It is bleak. No doubt about it, the current state of South Africans’ household finances is bleak.
And this is really not a good situation for aspiring homeowners.
The cost of living continues to climb and the past three years have seen finance costs soar, with the prime lending rate rising 4.75% since July 2020, states Leonard Kondowe, finance manager for Rawson Finance.
This has had a “significant impact” on consumer affordability and dramatically reduced the pool of qualified applicants on the home loan market. While banks are still eager to lend money to qualified buyers, they are not making the same offers they were a few months back.
“Lenders are hungry for qualified bond applicants at the moment. They are fighting for every client who meets their affordability criteria, which gives strong applicants a valuable bargaining chip during negotiations.”
Despite the hot competition, finance offers have “cooled to some degree”.
“We’re definitely not seeing big concessions like prime minus 1.5% on a regular basis as was the case before,” Kondowe says, adding that, currently, anything below prime “can be considered a good deal”.
Most offers are falling between prime and prime minus 0.45%.
Bonds of 100% to 105% are still available, but he notes that these inevitably come with less favourable interest rates. It is therefore recommended that prospective buyers save for a deposit, where possible, in order to secure the lowest possible interest rates and minimise their monthly repayments.
“We’re in a volatile economic situation right now. Interest rates could keep climbing for some time to come, which means it's important to think ahead in terms of affordability.”
Although banks do some of this work for buyers by taking interest rate fluctuations into account during their affordability assessments, Kondowe says it is not wise to rely on this alone.
Rather, buyers should ensure that their monthly repayments start off at a level where they can safely afford interest rate increases of at least another one or two percent. This can either be done by buying below their maximum qualified amount threshold, or by opting into a longer loan term of 30 years instead of the usual 20.
But just remember, the longer your loan term, the more interest one will pay over its lifetime.
“So I wouldn’t choose that option unless you’re confident you can put more than your minimum repayment in from early on. Going through the pre-qualification process is a great opportunity to run the numbers for various scenarios with the help of your bond originator and find the best – and most future-proof – finance structure for your needs.”
Echoing Kondowe’s concerns, Rhys Dyer, chief executive of ooba Home Loans, says affordability in the local residential property market remains of crucial concern to homebuyers – and affordability, in this context, is determined by how comfortably a buyer can afford their monthly repayments relative to their gross monthly income.
That said, he notes that debt levels among ooba’s homebuyers have yet to reach unsustainable levels.
“Home loan instalments as a percentage of gross income increased to only 20.3% in Q1 '23, comfortably below the industry benchmark of 30% of gross income.”
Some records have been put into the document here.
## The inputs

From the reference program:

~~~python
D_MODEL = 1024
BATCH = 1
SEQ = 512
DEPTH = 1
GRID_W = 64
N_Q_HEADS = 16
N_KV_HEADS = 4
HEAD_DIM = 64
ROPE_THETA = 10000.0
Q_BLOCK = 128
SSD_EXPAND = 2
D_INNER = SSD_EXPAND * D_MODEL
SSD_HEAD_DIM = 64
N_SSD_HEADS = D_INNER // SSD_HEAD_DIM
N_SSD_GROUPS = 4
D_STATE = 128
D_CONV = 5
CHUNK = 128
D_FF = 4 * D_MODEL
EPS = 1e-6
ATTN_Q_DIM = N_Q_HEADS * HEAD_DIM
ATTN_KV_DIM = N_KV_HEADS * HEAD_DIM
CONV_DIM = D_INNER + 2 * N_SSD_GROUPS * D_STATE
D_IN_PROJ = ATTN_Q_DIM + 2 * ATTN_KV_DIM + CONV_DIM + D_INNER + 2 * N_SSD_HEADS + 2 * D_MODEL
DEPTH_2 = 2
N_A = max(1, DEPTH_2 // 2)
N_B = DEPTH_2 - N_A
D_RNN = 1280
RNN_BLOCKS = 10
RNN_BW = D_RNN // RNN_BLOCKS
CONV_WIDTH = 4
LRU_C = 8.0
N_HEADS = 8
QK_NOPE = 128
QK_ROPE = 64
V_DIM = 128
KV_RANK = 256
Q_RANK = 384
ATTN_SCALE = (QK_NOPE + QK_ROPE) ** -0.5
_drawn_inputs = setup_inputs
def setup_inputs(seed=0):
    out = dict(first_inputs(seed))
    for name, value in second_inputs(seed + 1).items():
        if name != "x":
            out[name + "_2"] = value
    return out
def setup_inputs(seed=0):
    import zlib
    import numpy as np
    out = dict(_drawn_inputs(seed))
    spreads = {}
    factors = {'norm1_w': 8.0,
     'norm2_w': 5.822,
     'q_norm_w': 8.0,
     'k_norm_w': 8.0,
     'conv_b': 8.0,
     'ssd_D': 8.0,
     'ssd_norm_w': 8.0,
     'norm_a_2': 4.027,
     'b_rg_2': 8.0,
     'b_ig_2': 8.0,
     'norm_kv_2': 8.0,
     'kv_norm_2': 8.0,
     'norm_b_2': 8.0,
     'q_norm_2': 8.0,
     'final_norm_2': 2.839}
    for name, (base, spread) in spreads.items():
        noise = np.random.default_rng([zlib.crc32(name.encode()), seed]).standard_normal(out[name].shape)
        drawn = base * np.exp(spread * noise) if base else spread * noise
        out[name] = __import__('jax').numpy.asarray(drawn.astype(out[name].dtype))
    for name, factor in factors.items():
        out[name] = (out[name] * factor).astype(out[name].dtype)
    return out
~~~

Looking back, Dyer says, affordability levels deteriorated significantly during the first two quarters of 2020, coinciding with the onset of the Covid-19 pandemic and the initial hard lockdown measures implemented by the government. The hard lockdown resulted in the closure of various industries, including travel, transportation, hospitality, and events, which negatively impacted the income of many South Africans.
Using the graph below, he explains that affordability continued to deteriorate, reaching a peak in Q1'22 before beginning to gradually improve due to the growth in national average incomes and slow House Price Inflation (HPI).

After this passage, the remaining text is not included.